These offences, it will be said, are venial, and so indeed they are in relation to the splendid qualities by which they are offset, but the reference to them may perhaps serve as an excuse for occasional lapses in our elder writers, as where Sidney says (Defense 47 28): "Our tragedies and comedies not without cause cried out against," etc., in which the finite verb is lacking.

The counterbalancing, and more than counterbalancing, merit, is the apothegmatic character of many of Shelley's statements. Perhaps no English essay so flowing and easy in its style, and so brief in its compass, ever contained an equally large number of pregnant sayings, so excellently true and so adequately expressed. Two, at least, have become proverbial: "Poetry is the record of the best and happiest moments of the happiest and best minds." "The rich have become richer, and the poor poorer." But there is a large number scarcely less deserving of popular currency. A few of these may be instanced: —

"A poem is the very image of life expressed in its eternal truth."

"It is not what the erotic poets have, but what they have not, in which their imperfection consists."

"A man, to be greatly good, must imagine intensely and comprehensively."

"Man, having enslaved the elements, remains himself a slave."

"For the end of social corruption is to destroy all sensibility to pleasure; and therefore it is corruption."

"Tragedy delights by affording a shadow of that pleasure which exists in pain."

"All high poetry is infinite; it is as the first acorn, which contains all oaks potentially."

But to continue to quote would be to repeat the Essay in the Introduction.

2. SHELLEY'S VIEWS IN COMPARISON WITH SIDNEY'S.

In essentials Shelley and Sidney agree. Both being poets, and acquainted with the same early literatures and authorities, it might be expected that their views would not be widely divergent. Among the opinions which they hold in common, only the principal need be mentioned.

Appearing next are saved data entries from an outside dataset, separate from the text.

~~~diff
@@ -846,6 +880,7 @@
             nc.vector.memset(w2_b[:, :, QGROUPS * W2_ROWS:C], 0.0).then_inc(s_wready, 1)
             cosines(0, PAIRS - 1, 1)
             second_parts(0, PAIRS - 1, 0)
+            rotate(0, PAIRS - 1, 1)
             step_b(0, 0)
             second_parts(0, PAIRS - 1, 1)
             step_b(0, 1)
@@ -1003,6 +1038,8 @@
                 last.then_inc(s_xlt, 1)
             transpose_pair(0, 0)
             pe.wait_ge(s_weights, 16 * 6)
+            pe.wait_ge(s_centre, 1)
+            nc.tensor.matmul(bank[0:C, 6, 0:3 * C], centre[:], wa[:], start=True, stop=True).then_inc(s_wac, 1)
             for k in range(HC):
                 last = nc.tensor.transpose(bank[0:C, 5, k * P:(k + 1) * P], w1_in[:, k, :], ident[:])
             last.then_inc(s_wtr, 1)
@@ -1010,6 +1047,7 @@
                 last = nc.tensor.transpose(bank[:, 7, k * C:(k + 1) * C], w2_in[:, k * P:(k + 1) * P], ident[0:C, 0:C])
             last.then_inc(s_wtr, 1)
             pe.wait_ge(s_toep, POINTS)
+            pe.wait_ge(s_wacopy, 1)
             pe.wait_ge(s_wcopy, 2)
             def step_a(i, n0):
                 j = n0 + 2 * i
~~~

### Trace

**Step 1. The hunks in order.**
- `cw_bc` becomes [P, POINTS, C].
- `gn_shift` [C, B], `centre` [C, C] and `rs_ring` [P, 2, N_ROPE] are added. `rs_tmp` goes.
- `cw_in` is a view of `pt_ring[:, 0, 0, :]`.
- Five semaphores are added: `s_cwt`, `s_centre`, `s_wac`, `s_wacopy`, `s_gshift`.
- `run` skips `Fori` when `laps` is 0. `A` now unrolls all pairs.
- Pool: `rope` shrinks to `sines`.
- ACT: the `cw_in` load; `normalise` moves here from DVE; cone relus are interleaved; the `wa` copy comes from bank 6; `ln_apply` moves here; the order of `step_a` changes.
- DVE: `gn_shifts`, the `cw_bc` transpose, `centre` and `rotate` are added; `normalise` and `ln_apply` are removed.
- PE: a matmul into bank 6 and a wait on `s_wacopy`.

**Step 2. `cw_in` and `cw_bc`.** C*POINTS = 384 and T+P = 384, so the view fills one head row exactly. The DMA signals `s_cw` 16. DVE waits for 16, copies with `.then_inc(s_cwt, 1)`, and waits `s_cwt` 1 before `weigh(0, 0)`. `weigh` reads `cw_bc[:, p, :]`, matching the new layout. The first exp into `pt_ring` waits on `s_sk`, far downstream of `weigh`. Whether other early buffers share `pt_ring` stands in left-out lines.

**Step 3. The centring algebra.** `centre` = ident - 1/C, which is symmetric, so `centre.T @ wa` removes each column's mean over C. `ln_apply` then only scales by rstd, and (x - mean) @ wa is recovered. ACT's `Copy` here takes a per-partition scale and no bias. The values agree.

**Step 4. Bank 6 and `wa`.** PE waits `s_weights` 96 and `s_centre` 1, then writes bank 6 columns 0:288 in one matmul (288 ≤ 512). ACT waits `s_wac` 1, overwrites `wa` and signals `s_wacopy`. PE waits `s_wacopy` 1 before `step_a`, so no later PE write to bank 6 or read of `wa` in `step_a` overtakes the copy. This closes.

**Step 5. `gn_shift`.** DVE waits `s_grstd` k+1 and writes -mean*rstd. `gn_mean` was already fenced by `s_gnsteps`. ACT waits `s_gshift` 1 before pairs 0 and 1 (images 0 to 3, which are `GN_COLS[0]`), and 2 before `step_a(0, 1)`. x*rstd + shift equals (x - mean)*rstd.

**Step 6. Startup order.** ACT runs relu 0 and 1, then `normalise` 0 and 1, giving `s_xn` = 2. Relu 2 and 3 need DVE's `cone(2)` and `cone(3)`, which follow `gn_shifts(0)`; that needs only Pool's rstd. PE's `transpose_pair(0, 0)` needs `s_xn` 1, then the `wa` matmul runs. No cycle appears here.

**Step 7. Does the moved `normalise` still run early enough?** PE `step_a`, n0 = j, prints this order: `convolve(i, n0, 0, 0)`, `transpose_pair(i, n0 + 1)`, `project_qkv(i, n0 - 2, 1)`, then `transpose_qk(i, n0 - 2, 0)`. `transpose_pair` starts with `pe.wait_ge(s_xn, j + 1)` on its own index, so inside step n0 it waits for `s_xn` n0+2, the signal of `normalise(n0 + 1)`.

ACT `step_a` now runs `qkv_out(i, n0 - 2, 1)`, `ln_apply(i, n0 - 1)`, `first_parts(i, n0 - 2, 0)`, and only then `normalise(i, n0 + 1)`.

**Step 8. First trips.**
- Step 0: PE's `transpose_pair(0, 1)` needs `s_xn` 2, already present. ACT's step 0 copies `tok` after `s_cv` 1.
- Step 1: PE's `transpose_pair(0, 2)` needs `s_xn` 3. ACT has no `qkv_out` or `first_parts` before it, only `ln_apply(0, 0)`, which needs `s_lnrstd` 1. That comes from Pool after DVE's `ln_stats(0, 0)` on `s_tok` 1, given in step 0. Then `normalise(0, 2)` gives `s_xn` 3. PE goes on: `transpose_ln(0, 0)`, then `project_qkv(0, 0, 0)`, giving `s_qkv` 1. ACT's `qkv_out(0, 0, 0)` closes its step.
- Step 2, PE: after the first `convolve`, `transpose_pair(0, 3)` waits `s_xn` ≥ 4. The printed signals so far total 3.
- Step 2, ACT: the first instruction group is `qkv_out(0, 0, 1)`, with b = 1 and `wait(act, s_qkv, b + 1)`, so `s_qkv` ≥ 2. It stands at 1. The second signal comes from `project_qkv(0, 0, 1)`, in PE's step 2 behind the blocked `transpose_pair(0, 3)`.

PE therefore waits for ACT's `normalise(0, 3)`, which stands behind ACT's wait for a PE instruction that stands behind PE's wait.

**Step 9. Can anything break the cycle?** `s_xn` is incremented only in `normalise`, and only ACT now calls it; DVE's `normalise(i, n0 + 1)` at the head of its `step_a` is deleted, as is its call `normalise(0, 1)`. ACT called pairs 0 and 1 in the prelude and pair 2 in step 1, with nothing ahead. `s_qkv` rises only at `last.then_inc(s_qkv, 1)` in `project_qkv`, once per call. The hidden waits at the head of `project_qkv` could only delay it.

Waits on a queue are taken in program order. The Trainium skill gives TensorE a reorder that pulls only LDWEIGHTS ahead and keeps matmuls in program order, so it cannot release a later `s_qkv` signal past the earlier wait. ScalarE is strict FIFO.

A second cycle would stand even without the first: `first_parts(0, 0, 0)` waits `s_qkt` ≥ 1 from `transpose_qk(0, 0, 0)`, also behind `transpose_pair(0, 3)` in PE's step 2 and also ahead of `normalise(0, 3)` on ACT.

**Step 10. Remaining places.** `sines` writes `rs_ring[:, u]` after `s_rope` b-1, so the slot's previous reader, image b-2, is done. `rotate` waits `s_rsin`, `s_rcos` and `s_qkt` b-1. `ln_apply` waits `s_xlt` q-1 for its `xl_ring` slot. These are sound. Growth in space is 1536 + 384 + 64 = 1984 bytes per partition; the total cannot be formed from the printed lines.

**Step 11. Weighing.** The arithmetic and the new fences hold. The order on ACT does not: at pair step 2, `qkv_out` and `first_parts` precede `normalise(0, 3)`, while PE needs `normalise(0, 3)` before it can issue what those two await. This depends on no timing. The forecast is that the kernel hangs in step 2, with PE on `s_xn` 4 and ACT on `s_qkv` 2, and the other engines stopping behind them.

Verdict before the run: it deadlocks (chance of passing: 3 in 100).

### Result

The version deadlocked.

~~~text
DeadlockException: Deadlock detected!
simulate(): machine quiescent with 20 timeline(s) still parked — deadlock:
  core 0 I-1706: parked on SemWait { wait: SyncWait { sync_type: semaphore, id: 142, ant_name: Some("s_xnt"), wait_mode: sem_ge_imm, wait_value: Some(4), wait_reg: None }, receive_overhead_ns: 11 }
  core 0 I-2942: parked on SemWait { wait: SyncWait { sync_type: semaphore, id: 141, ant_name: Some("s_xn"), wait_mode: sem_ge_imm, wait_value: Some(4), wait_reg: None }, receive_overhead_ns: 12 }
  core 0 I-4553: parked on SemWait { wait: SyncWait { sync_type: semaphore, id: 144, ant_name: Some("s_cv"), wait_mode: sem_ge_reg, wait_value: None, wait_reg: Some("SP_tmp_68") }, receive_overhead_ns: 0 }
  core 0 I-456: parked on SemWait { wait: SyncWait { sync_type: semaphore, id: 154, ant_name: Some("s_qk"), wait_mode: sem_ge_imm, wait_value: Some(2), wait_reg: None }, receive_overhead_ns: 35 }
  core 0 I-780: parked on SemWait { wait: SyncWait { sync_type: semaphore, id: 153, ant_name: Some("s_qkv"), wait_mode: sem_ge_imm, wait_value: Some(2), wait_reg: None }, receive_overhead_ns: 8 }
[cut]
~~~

According to both, then, poetry is the first of didactic agencies, in time as well as in order of importance, and, to descend to particulars, outranks both history and philosophy, each of which, in its infancy, embodies something of its great predecessor. It is true that the philosophy which Sidney has in mind is ethics, while Shelley is thinking rather of political science, but this difference is merely indicative of the period; that which was academic and general in the sixteenth century had become democratic and specifically sociological by the beginning of the nineteenth. Again, while they pronounce poetry to be the first of didactic agencies, neither writer will allow that the poetry which studiously and incessantly reminds us of its moral aim has a right to a place among the highest.

They agree that there is something prophetic about poetry; the poet has the "vision and the faculty divine." Accordingly there is much poetry in the Bible. Moreover,

the insight of the true seer cannot be acquired through scholastic discipline; there is a sense in which the poet must be born to his lofty mission.

It is not necessary that poetry take the form of verse, although, since harmony is the soul of poetry, numbers constitute the usual and fitting body to this soul. Plato is instanced by both as a prose-poet, or, if the phrase be preferred, as a prosaist whose substance is poetical.

Again, poetic art improves upon nature; the world of the poet is a fairer one than was ever seen by mortal eye, and hence his imagined world may well become the foundation of the actual one, the type which men seek to realize. Not only is such endeavor at realization possible, but, as an historical fact, men have taken the figments of the poets for models, Homer being an instance in point. The truth revealed by poetry is infinitely attractive, but can only be seen by ordinary men in the creations of the bard; the latter are therefore true in the deepest sense, and fictitious only in the superficial one. Finally, the test of poetry is its delightfulness in combination with its didactic efficacy and elevation; let it fail of either, and it must at once be consigned to a lower rank as poetry, or be denied that name altogether ;

Omne tulit punctum qui miscuit utile dulci
Lectorem delectando pariterque monendo.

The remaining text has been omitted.